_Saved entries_
- - -

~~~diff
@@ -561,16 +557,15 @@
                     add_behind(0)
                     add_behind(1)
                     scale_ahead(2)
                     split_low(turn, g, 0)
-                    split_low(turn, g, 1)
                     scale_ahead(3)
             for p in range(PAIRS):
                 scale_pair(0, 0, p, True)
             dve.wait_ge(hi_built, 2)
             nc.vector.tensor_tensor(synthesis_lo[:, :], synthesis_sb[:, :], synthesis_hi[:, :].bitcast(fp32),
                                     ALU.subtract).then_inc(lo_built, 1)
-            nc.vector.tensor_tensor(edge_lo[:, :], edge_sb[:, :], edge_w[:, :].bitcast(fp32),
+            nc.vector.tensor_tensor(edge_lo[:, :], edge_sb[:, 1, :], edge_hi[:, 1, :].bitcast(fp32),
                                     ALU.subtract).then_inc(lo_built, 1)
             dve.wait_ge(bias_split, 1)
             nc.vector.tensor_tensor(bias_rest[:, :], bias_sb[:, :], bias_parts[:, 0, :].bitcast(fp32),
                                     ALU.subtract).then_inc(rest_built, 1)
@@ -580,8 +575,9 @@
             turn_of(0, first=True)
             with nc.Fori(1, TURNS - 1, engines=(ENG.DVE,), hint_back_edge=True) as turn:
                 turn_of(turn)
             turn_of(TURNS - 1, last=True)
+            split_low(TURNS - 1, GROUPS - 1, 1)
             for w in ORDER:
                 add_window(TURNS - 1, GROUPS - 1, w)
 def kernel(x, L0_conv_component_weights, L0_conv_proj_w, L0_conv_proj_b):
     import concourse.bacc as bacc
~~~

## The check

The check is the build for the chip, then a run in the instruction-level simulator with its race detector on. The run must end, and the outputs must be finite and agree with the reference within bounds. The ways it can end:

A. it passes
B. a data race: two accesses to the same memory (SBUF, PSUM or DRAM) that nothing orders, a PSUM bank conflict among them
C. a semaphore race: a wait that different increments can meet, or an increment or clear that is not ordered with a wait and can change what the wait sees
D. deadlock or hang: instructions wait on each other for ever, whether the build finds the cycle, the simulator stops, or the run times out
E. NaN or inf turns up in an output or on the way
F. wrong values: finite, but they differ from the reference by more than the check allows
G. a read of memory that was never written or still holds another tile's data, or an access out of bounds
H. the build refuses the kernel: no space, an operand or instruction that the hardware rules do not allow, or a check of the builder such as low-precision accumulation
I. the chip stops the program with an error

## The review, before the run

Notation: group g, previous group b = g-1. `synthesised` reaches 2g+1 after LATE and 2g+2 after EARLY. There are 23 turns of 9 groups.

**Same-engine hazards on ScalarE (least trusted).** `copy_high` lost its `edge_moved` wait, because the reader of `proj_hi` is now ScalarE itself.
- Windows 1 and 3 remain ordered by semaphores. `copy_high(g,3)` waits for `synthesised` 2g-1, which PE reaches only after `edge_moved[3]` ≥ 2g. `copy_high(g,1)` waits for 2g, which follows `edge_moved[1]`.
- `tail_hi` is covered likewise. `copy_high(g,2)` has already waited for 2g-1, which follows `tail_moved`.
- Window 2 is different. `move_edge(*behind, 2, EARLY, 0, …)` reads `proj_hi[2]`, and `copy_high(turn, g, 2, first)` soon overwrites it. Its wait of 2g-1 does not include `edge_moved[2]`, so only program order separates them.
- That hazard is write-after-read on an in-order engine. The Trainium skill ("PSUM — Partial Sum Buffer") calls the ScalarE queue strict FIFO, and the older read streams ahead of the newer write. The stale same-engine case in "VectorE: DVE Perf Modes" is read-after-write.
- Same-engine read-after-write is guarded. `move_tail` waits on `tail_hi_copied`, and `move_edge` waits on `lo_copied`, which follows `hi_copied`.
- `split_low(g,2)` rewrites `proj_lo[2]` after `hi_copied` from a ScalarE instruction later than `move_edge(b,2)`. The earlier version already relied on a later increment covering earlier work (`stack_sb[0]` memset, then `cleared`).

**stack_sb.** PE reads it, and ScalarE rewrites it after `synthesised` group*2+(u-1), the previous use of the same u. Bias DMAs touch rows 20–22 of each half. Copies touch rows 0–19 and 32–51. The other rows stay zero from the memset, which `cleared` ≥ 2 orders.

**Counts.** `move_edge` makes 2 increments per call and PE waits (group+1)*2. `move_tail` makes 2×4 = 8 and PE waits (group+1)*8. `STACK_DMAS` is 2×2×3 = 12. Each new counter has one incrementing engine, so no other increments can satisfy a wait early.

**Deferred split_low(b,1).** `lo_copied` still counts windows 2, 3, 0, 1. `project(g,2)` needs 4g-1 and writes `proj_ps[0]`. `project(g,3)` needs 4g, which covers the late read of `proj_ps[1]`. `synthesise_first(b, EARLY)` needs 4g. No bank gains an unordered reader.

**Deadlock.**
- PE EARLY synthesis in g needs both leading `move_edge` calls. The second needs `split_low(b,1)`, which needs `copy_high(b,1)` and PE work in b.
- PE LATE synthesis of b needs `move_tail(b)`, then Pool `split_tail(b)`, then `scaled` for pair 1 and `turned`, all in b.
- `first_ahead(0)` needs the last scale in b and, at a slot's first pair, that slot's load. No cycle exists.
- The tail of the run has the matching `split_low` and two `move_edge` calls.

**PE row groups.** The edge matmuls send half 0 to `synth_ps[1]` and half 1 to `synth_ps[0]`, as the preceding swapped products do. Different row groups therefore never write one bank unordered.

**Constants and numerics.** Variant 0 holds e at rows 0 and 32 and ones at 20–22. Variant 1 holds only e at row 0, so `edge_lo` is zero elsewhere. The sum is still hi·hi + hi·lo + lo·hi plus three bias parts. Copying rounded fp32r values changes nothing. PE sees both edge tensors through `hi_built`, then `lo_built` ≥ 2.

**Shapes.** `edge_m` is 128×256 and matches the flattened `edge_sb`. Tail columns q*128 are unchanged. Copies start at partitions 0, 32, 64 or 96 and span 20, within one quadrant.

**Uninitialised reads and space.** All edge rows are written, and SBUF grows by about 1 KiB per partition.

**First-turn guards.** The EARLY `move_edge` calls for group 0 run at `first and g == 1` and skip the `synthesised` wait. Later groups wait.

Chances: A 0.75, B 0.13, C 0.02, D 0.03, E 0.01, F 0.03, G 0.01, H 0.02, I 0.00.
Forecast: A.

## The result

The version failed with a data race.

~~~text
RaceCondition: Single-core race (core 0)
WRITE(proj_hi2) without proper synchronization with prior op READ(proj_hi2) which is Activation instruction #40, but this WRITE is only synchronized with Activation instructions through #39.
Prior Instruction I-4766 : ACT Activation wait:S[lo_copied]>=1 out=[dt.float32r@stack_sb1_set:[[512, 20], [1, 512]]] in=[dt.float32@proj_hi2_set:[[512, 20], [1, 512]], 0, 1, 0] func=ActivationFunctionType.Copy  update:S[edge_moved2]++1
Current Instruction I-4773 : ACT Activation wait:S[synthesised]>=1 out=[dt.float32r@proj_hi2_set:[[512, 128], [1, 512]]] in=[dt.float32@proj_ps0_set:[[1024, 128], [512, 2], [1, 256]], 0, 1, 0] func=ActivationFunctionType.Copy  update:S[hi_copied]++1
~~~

- - -

_Exercise prompt_
Tally the lines of the entries that include the word "finite" and give only the total.

_Finished exercise_
2